The Guest Room(77)



She wished the girls were still in third grade. A year ago, she could have taken them to the American Girl store, and they would have been in heaven for hours. Now Melissa hardly ever played with her American Girl dolls. Kristin wasn’t sure she had picked up any of them since school had started in September. Soon they would be as much a memory as her plush pals from Sesame Street—Zoe and Abby and Elmo—or her Barbies.

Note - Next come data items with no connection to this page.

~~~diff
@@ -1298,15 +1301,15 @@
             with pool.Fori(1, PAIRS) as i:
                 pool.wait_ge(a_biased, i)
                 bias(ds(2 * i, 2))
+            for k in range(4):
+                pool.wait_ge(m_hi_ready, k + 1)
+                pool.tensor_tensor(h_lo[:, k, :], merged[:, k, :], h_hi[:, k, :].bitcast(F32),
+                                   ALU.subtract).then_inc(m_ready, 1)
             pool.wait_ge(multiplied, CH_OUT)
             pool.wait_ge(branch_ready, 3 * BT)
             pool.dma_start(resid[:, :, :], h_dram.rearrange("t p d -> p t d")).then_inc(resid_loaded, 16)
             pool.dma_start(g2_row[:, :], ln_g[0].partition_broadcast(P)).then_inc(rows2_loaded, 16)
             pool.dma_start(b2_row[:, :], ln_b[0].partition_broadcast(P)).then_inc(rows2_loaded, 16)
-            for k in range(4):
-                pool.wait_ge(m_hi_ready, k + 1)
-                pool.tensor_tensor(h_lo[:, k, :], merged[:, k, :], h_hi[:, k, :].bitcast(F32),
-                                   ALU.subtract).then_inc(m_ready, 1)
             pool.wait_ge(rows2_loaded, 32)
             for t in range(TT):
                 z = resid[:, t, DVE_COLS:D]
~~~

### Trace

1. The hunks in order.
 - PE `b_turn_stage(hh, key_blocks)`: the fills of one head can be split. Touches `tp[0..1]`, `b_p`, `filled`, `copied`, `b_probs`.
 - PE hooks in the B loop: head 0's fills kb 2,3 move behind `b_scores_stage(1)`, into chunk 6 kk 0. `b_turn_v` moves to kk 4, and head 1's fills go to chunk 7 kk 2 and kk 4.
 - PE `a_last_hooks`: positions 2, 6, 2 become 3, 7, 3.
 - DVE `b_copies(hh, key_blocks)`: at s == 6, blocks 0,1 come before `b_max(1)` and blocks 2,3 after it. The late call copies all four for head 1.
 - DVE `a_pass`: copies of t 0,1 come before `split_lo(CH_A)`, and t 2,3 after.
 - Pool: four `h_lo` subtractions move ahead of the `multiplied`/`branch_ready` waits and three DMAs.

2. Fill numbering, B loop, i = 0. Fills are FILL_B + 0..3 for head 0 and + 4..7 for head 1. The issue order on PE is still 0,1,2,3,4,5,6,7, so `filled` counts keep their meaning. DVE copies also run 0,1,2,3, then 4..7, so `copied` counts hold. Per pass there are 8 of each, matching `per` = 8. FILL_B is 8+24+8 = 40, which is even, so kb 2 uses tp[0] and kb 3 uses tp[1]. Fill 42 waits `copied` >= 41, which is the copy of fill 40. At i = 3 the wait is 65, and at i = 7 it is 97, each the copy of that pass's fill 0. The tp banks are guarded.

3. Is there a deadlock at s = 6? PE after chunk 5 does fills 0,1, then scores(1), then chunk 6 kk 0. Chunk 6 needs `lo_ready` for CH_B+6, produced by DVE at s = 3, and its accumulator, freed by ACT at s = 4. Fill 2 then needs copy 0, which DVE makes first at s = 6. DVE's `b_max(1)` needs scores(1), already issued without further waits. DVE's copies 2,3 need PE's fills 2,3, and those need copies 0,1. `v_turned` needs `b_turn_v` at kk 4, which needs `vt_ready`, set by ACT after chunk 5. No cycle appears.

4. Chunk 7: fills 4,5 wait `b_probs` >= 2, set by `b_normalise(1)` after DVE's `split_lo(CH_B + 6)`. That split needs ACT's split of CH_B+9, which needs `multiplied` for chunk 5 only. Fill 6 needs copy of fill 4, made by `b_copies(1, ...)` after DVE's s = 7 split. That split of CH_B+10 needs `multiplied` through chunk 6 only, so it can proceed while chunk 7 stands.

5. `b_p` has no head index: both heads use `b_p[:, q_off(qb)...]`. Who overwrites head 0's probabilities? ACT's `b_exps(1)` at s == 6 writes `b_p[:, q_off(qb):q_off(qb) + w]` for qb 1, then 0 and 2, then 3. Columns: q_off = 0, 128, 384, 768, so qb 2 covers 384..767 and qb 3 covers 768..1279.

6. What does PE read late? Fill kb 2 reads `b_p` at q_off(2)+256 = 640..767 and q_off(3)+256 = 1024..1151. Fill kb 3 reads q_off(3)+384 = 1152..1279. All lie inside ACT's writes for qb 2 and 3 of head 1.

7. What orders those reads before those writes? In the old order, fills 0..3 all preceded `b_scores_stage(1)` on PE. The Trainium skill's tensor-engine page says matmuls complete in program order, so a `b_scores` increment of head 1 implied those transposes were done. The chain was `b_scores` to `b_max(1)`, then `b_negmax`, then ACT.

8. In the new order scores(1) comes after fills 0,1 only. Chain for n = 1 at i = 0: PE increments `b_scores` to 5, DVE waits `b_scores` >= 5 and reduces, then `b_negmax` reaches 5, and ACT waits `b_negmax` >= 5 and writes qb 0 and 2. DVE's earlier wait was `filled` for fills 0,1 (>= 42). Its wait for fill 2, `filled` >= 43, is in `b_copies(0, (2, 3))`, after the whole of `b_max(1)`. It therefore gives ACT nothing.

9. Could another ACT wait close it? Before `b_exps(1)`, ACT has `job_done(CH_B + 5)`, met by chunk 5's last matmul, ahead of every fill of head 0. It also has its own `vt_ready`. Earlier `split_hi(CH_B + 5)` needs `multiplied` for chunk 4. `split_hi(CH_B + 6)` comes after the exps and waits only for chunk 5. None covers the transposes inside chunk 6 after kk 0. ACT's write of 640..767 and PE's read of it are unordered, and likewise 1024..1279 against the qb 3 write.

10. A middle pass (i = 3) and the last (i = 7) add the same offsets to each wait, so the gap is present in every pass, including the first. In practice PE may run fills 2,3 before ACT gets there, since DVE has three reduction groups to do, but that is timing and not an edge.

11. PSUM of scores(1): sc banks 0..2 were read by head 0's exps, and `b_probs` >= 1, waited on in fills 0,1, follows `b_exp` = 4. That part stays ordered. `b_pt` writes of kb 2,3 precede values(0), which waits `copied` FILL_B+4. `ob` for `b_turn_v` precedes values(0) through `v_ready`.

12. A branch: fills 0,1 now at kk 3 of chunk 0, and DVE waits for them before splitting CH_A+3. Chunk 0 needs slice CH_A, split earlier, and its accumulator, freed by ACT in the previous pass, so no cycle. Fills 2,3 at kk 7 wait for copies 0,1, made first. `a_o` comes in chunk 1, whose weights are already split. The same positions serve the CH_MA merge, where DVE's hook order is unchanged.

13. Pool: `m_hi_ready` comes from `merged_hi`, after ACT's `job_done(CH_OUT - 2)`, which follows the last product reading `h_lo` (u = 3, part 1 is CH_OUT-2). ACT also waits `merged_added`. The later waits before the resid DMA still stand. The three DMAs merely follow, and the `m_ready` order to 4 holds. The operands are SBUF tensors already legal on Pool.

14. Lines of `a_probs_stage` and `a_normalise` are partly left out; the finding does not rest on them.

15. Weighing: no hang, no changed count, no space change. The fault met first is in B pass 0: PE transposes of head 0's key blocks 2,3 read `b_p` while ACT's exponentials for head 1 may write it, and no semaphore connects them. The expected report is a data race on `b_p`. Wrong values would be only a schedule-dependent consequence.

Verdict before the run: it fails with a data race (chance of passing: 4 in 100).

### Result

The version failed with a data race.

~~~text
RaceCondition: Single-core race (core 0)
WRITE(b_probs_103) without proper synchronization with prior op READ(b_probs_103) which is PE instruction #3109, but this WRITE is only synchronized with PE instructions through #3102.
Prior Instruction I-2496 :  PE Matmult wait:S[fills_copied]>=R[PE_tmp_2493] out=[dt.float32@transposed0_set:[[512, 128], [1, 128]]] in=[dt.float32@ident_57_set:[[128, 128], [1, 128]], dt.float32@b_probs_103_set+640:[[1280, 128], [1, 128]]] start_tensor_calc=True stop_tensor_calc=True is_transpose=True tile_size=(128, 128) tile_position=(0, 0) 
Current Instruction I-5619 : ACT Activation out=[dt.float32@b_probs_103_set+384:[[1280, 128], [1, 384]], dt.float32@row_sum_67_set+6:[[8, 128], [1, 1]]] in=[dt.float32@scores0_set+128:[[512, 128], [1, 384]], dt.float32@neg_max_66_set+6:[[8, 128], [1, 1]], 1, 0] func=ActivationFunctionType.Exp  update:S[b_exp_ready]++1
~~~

She shuddered ever so slightly when her mind roamed to the Barbies, because that meant she saw once more the used condom on her daughter’s Tucker Tote. She wondered which of the two prostitutes had been in Melissa’s bedroom. Was it the one who later would bring her husband to the guest room? Or was it the one who would steal one of her kitchen knives and—according to the media, not her husband—nearly decapitate a Russian with a sequoia for a neck? (Richard had been more circumspect: he had said only that the girl had stabbed the fellow in the throat.) She had never liked emotional chaos, but she was feeling this morning that her composure—so frail since the bachelor party—was under siege. Hence the need for this Mountain Day. When she thought of the dead body in the morgue, she felt bad that she had any preference at all when she contemplated whether it was the one who had been with Richard or the one who had rained hellfire down on her bodyguard. Her captor. Whatever. But—and she could admit this only to herself—she did have a preference. Of course, she did. The truth was, she did not wish that either girl was dead. Had been murdered. But the inalterable (and unutterable) fact was this: Richard was now on his way to ID one of them, and somewhere deep inside her she hoped that the victim was the girl before whom her husband had stood naked. The girl who had led her husband upstairs, where the two of them…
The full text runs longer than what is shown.